Mortlock Douglas P, Guenther Catherine, Kingsley David M
Department of Developmental Biology and Howard Hughes Medical Institute, Stanford University School of Medicine, Stanford, California 94305-5329, USA.
Genome Res. 2003 Sep;13(9):2069-81. doi: 10.1101/gr.1306003. Epub 2003 Aug 12.
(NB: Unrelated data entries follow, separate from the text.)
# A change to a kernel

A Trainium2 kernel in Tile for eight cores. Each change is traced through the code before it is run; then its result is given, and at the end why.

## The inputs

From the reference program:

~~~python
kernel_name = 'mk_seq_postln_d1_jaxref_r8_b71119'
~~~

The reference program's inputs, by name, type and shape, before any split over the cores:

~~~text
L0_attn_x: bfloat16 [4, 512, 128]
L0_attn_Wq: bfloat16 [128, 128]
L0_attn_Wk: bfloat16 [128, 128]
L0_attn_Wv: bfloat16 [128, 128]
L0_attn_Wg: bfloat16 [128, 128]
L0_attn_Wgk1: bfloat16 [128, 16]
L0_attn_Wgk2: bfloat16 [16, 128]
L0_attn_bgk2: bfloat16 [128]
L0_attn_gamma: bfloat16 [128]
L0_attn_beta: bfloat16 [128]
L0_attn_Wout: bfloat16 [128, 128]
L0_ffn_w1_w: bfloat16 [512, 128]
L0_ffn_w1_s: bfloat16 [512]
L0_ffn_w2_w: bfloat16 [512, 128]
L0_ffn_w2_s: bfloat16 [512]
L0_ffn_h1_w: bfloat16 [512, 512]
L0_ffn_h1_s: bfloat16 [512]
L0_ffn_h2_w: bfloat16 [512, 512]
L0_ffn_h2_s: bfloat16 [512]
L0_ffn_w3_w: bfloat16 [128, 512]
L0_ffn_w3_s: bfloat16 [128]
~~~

Regulatory sequences in higher genomes can map large distances from gene coding regions, and cannot yet be identified by simple inspection of primary DNA sequence information. Here we describe an efficient method of surveying large genomic regions for gene regulatory information, and subdividing complex sets of distant regulatory elements into smaller intervals for detailed study. The mouse Gdf6 gene is expressed in a number of distinct embryonic locations that are involved in the patterning of skeletal and soft tissues. To identify sequences responsible for Gdf6 regulation, we first isolated a series of overlapping bacterial artificial chromosomes (BACs) that extend varying distances upstream and downstream of the gene. A LacZ reporter cassette was integrated into the Gdf6 transcription unit of each BAC using homologous recombination in bacteria. Each modified BAC was injected into fertilized mouse eggs, and founder transgenic embryos were analyzed for LacZ expression mid-gestation. The overlapping segments defined by the BAC clones revealed five separate regulatory regions that drive LacZ expression in 11 distinct anatomical locations. To further localize sequences that control expression in developing skeletal joints, we created a series of BAC constructs with precise deletions across a putative joint-control region. This approach further narrowed the critical control region to an area containing several stretches of sequence that are highly conserved between mice and humans. A distant 2.9-kilobase fragment containing the highly conserved regions is able to direct very specific expression of a minimal promoter/LacZ reporter in proximal limb joints. These results demonstrate that even distant, complex regulatory sequences can be identified using a combination of BAC scanning, BAC deletion, and comparative sequencing approaches.
高等基因组中的调控序列可能距离基因编码区很远,仅通过简单检查原始DNA序列信息尚无法识别。在此,我们描述了一种高效的方法,用于在大型基因组区域中探寻基因调控信息,并将复杂的远距离调控元件集细分为较小的区间进行详细研究。小鼠Gdf6基因在一些不同的胚胎位置表达,这些位置参与骨骼和软组织的模式形成。为了鉴定负责Gdf6调控的序列,我们首先分离出一系列重叠的细菌人工染色体(BAC),这些BAC在基因的上游和下游延伸不同的距离。使用细菌中的同源重组将LacZ报告基因盒整合到每个BAC的Gdf6转录单元中。将每个修饰的BAC注射到受精的小鼠卵中,并在妊娠中期分析转基因奠基胚胎的LacZ表达。由BAC克隆定义的重叠片段揭示了五个独立的调控区域,这些区域在11个不同的解剖位置驱动LacZ表达。为了进一步定位控制发育中的骨骼关节表达的序列,我们创建了一系列BAC构建体,这些构建体在一个假定的关节控制区域上有精确的缺失。这种方法将关键控制区域进一步缩小到一个包含小鼠和人类之间高度保守的几段序列的区域。一个包含高度保守区域的2.9千碱基的远距离片段能够在近端肢体关节中指导最小启动子/LacZ报告基因的非常特异性的表达。这些结果表明,即使是远距离、复杂的调控序列也可以通过BAC扫描、BAC缺失和比较测序方法的组合来鉴定。